S2E is a platform for in-vivo analysis of software systems that combines a virtual machine with symbolic execution. Users install and run in S2E any unmodified x86 or ARM software stack, including programs, libraries, the OS kernel, and drivers. Symbolic execution then automatically explores hundreds of thousands of paths through the system, allowing users to check desired properties even in corner-case situations and at any level of the software stack. S2E works on unmodified binaries, does not require writing code in special languages, or model the environment.

We will discuss how S2E addresses scalability challenges that users face when building analysis tools. In particular, we will show how techniques such as fuzzing, concolic execution, state merging, function summaries, execution consistency models, static analysis, hardware acceleration, etc. can be used and combined in S2E in order to build analysis tools that scale to entire binary software stacks.

Paulo Tabuada, University of California at Los Angeles

Synthesizing Robust Cyber-Physical Systems

Programming Cyber-Physical Systems (CPS) is notoriously difficult due to the tight interactions between cyber and physical components. Yet, some of the most exciting technological developments in the last decade have resulted in fairly complex CPS such as self-driving cars or humanoid robots that are able to walk and run in unstructured environments. Rather than focusing on the verification of CPS, this tutorial will focus on the synthesis of software for complex CPS from high-level specifications. We will discuss how the differential equation models for physical components can be abstracted to finite-state models and how software synthesized for these abstractions can be refined to software acting on the physical components. We will also discuss how properties are preserved by this abstraction-based approach to synthesis so that we understand the extent to which specifications are enforced by the synthesized software. In addition to satisfy the specifications by construction, the synthesized software should also satisfy the specifications robustly in the sense that small deviations from the environment assumptions should only lead to small deviations from the specified behavior. We will discuss different ways of specifying and synthesizing software for robustness. The theoretical results will be illustrated with concrete case studies such as a bipedal robot for which we synthesized the software making it walk.
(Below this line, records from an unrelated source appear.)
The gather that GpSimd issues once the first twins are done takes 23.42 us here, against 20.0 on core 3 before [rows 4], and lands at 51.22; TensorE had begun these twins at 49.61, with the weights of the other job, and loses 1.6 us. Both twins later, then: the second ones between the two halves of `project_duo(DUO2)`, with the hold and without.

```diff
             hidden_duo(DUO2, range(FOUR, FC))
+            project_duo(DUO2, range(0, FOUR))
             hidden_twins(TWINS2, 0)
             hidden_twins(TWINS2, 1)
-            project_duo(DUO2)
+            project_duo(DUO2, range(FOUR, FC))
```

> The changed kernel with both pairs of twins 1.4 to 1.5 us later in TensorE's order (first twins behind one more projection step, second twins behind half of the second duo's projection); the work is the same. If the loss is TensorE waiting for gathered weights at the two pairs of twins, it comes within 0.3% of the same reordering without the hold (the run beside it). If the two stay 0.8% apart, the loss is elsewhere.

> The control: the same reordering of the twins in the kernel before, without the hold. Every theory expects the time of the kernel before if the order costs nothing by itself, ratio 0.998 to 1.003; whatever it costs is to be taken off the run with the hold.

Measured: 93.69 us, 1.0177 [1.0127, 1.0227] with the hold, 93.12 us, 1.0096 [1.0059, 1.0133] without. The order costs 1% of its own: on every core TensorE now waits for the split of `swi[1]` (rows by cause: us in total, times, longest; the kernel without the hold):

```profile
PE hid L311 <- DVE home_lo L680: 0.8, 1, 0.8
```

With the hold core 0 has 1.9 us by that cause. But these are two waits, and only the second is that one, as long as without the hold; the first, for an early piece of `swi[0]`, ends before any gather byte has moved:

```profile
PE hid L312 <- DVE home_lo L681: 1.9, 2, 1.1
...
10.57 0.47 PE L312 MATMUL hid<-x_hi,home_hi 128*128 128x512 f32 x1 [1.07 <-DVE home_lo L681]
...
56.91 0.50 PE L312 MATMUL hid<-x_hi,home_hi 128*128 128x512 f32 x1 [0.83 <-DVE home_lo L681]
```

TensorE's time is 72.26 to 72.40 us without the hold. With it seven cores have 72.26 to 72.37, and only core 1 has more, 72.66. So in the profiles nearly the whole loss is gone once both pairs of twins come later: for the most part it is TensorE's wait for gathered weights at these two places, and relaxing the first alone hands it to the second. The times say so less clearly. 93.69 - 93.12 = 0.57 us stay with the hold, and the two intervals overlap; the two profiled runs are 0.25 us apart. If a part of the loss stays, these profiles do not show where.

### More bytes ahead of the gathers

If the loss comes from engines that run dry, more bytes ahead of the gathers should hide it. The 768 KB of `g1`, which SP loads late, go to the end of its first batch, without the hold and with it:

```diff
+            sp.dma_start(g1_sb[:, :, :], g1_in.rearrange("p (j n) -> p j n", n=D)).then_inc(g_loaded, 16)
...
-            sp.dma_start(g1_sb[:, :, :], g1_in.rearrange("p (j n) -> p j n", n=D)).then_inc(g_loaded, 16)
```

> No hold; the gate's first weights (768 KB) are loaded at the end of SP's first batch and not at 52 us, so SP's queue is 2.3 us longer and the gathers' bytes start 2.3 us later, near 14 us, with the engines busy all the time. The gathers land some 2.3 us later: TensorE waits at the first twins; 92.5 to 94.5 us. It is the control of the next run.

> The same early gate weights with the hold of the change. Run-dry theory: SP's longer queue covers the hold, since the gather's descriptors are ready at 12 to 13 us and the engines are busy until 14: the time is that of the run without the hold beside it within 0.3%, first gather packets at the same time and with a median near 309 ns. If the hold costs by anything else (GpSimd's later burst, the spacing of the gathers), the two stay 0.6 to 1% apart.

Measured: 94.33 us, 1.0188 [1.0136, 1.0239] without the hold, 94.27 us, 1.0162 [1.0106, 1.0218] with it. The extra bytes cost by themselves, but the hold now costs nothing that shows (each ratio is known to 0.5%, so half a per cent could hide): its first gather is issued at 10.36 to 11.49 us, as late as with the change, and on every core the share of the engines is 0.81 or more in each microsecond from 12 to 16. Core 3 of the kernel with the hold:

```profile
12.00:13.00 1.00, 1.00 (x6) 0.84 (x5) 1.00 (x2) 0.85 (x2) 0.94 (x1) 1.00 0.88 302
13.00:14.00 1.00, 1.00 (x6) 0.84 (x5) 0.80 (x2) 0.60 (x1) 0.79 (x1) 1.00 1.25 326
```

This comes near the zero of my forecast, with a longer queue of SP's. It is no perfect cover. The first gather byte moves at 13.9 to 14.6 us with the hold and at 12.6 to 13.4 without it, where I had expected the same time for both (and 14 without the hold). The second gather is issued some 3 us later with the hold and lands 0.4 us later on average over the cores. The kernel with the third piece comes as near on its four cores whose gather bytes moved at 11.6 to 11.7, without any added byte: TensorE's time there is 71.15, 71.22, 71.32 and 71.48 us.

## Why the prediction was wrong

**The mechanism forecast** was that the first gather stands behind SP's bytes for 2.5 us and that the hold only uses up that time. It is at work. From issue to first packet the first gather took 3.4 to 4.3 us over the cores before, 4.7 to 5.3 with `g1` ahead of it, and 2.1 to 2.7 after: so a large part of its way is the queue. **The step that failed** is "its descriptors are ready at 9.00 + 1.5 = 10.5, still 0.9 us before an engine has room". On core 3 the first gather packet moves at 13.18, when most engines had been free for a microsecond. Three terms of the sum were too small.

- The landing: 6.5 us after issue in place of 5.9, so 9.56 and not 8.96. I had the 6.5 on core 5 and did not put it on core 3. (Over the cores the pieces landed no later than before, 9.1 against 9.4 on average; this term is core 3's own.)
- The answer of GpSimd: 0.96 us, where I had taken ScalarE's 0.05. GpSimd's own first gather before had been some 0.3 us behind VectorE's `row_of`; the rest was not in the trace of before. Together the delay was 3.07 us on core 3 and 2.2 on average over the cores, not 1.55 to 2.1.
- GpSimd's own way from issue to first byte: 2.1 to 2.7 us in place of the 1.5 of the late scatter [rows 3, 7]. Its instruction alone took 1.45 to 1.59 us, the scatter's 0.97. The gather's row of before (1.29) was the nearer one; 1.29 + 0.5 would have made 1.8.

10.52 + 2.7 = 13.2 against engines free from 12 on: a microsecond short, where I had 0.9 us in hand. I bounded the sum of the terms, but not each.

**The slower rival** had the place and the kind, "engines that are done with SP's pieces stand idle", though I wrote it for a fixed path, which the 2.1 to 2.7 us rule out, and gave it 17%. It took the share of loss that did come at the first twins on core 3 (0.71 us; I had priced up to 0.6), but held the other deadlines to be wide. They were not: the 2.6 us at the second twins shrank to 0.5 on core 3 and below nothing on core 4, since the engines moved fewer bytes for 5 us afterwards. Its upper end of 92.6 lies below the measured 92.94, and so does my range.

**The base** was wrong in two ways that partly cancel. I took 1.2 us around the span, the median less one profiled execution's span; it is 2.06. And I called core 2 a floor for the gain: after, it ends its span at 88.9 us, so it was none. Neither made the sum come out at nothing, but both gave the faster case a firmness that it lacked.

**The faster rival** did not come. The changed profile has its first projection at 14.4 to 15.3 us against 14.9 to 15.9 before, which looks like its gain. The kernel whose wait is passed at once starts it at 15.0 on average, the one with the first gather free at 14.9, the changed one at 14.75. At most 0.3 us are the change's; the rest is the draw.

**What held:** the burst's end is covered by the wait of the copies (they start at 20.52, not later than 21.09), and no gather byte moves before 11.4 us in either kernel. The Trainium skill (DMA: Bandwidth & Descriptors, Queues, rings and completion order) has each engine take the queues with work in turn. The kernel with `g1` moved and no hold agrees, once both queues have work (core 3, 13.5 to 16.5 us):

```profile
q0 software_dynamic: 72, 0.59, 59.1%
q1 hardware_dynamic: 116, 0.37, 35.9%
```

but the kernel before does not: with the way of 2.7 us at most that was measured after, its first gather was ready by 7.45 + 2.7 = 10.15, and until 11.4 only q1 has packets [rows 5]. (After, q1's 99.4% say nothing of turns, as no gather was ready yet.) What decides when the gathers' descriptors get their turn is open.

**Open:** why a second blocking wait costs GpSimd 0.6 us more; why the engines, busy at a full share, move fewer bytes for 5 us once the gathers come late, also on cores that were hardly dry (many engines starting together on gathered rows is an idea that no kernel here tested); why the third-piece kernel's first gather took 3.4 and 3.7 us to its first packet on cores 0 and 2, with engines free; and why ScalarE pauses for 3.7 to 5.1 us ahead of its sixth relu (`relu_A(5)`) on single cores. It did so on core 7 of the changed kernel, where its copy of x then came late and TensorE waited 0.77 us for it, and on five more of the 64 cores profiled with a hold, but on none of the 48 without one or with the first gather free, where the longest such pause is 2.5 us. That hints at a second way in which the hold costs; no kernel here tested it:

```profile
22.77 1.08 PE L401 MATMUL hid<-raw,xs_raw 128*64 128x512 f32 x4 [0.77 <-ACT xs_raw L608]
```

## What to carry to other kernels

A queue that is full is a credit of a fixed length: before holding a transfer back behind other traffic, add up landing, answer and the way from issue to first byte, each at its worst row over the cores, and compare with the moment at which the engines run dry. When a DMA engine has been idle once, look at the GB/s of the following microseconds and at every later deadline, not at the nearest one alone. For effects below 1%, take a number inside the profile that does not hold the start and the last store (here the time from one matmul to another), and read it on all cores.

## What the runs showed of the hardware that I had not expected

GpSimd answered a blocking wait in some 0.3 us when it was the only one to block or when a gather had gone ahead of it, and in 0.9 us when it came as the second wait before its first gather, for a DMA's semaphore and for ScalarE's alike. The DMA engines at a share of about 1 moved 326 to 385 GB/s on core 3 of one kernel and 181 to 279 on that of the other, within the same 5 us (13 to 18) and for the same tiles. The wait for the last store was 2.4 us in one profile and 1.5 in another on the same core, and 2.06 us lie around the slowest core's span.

Martin Vechev and Pavol Bielik, ETH 

Machine Learning for Programs

The increased availability of massive codebases, sometimes referred to as “Big Code”, creates a unique and emerging opportunity for new kinds of programming techniques and tools based on probabilistic models. Similar to how deep learning systems work for other domains (e.g., computer vision), these approaches will extract useful information from existing codebases and use that information to provide statistically likely solutions to problems that are difficult or impossible to solve with traditional techniques. An example of such a system is JSNice (JSNice.org) — a tool we recently released and one that can statistically de-minify JavaScript code and predict useful semantic properties of programs. By now, the system has become quite popular and is currently being used by > 100,000 users worldwide. In this tutorial, we will discuss how to build such probabilistic programming systems. The tutorial is self-contained and will include both: (i) an introduction to several broadly applicable machine learning models suitable for learning from programs, such as probabilistic graphical models, deep neural nets, decision trees and probabilistic grammars (including ways to train and perform inference with these), and (ii) a hands-on session where participants will apply the theory to build a probabilistic programming system using the recently released Nice2Predict.org framework (upon which JSNice is built). In the process we will highlight connections to classic program analysis and synthesis, interplay with probabilistic programming and discuss several new research directions. By the end of the tutorial, the participant should have: (i) learned the fundamentals, pros and cons of several machine learning models, (ii) learned how to combine these models with programming languages concepts, and (iii) learned how to build a statistical programming tool using the concepts in the tutorial.